There is a nice old concept for fractal compression of pictures: trying to find self-similarities and utilize them, for example encoding the mappings and differences:
https://en.wikipedia.org/wiki/Fractal_compression
It didn’t seem to be successful, however maybe analogous approach could be reasonable for text or binary file compression?
Specifically,
while standard LZ schemes require perfect match for a sequence, there should be much more sequences with a nearly perfect match – it might be beneficial to
extend LZ scheme to allow also for imperfect match and then encode the differences: for example byte sequence to XOR with, with dominating zeros – such difference could be cheaply stored using entropy coder.
The problem is that
finding similar sequences (by encoder) seems very costly.

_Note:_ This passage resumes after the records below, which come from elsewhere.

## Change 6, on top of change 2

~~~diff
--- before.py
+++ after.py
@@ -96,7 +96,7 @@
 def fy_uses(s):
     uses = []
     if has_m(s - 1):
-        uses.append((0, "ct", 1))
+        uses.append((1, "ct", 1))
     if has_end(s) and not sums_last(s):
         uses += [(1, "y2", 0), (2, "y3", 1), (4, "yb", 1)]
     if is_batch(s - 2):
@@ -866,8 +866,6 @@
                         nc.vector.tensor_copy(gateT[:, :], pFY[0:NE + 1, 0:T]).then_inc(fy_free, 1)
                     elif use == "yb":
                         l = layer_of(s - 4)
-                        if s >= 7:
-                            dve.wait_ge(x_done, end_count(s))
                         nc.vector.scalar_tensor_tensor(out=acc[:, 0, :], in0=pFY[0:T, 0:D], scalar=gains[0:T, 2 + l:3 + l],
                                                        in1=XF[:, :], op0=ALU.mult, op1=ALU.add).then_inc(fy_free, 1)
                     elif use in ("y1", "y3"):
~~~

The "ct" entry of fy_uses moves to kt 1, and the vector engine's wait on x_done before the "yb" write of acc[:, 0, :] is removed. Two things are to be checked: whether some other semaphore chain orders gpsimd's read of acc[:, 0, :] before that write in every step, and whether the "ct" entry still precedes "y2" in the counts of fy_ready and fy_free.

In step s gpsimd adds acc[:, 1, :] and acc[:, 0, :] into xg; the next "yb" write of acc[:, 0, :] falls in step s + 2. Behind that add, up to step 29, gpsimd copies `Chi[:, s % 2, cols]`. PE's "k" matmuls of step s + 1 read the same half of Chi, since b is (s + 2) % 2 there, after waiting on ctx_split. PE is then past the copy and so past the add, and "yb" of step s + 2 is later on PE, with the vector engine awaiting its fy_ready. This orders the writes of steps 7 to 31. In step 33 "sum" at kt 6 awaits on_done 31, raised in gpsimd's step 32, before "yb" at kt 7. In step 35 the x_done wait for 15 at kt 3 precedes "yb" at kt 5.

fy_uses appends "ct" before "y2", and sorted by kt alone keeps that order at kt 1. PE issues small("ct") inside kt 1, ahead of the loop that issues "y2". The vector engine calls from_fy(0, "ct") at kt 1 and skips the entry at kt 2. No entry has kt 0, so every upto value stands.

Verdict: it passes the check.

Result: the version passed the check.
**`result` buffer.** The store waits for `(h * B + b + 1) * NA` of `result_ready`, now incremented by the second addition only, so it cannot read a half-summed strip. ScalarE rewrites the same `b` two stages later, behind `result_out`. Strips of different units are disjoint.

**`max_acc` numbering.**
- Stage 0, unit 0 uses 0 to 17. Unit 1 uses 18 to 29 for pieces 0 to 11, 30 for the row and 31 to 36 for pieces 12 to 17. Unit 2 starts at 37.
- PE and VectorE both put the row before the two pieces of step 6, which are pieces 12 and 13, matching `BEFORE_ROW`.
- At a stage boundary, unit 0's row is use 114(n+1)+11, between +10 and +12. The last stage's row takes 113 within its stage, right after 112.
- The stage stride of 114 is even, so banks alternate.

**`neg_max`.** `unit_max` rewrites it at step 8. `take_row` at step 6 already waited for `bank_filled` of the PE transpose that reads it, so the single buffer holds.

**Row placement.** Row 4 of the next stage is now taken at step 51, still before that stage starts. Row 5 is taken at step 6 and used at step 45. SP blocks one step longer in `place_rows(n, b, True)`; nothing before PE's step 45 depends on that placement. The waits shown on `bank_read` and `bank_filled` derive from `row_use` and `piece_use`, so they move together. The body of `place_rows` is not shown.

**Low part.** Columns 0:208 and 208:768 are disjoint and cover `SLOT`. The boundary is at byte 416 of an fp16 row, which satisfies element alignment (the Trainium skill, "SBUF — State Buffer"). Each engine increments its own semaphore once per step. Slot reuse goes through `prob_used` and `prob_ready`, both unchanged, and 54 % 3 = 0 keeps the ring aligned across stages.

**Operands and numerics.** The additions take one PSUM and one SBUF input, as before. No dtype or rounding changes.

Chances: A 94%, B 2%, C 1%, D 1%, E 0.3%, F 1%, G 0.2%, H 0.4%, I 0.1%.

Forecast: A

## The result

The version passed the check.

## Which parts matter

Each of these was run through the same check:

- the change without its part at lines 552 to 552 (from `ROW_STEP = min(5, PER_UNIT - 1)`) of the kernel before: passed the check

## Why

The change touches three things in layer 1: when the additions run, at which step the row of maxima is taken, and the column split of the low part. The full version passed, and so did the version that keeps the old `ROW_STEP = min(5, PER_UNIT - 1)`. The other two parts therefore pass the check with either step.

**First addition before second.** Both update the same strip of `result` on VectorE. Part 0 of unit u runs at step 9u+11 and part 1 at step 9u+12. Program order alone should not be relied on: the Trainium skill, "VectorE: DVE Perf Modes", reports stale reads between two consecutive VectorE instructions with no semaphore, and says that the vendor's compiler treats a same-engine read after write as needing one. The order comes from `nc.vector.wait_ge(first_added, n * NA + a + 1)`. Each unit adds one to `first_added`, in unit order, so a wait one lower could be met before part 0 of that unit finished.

This is a very common task in DNA alignment and a few days ago I have realized that such search can be done in a relatively cheap way:
http://arxiv.org/pdf/1602.05889
Specifically, rate distortion theory allows to find
Distortion-Resistant Hashing (DRH):
hash values which are not changed while small distortion of object (like sequence).
So searching for similar sequences can be reduced to having the same DRH value, and such collisions are relatively cheap to find.
Does LZ scheme which (additionally!) allows partial match and then coding of differences seem reasonable? Have you met with such approaches?
What other applications of distortion-resistant hashing can you think of?